Issues in the Azure SDK repositories use a two label system in order to classify the issue and identify the responsible party. Each issue must have a "service label" (pink) and a "category label" (yellow) to be valid. It is this combination of labels that identifies which specific library an issue is for and, by extension, who should be responsible for the issue. For example, an issue tagged with Event Hubs and Client is owned by Jesse's team. An issue tagged with Event Hubs and Mgmt is owned by Arthur's team.

This constraint is built into the AI label service; if it cannot successfully predict both labels, it will return none. When performing automated triage, the rule will always have access to both tags and needs to take both into account to find the correct owner to triage the issue to. Currently, this is not how triage handles the scenario. Instead, the rule will collect the owners of both tags and consider them both owners. For example, an issue tagged with Event Hubs and Mgmt would be routed to both Jesse and Arthur.

Problem statements

  • The automated triage rule needs to consider both tags returned by the AI label service as a pair to find the correct owner.

  • The CODEOWNERS metadata must allow for ownership to be differentiated between client libraries and management libraries.

Recommendation

I would like to see us implement both of the options outlined below. I do not see them as mutually exclusive, and I think that they would work together to cover all scenarios.

Proposed options

Option: Use "read from the bottom and take the first match" logic

When GitHub processed CODEOWNERS to assign reviewers for pull requests, it does so by processing the file, starting at the bottom and working its way up until a match is found. If the CODEOWNERS contains multiple path segments would that match a file path, GitHub will use the first match that it finds, closest to the bottom of the file.

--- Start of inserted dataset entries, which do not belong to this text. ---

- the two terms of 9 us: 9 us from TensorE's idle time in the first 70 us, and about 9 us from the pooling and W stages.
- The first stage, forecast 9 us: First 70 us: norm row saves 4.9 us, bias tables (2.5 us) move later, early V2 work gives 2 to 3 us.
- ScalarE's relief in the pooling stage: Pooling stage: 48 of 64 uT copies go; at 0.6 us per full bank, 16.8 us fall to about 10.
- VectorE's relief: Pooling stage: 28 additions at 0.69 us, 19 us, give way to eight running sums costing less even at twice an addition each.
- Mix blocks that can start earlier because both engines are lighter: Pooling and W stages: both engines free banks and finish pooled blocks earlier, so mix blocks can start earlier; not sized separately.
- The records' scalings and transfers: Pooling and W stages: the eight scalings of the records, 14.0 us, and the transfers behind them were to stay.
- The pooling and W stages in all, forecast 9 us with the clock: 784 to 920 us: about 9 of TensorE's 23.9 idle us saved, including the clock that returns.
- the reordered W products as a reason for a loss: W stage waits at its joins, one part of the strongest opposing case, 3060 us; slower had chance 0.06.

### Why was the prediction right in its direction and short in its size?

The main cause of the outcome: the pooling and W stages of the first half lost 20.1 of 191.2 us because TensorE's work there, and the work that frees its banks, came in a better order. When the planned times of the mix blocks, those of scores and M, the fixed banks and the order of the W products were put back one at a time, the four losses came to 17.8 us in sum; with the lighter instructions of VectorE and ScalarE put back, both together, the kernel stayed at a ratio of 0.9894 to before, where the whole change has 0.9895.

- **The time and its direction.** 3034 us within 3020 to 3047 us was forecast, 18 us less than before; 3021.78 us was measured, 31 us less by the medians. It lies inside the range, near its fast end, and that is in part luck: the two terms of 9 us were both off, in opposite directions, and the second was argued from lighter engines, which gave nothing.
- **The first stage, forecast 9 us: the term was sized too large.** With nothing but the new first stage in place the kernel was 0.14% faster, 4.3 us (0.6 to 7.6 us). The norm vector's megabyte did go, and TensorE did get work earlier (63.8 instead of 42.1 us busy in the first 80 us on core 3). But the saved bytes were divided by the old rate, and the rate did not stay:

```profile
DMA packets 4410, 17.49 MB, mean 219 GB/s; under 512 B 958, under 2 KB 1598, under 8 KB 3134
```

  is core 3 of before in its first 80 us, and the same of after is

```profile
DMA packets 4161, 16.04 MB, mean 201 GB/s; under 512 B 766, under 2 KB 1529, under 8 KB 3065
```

This makes the ordering of paths in CODEONWERS meaningful; more general paths should appear earlier in the file and more specific paths which appear later may override them.

For this option, let's assume that we apply the same concept to label matches. Consider the following CODEOWNERS:

# ServiceLabel: %Mgmt
# AzureSdkOwners: @arthurma

... <SNIP> ...

# ServiceLabel: %Event Hubs
# AzureSdkOwners: @jsquire
# ServiceOwners:  @service1

When an issue comes in and the AI label service returns Event Hubs and Mgmt, the triage rule would:

  • Start processing at the bottom of the file.
  • Match on Event Hubs and assume @jsquire should be assigned.
  • Stop processing the file and return the match.

Benefits

  • This flow is desirable because for our language repositories, ambiguous matches would follow a known set of rules consistent with how PR reviewers are matched today.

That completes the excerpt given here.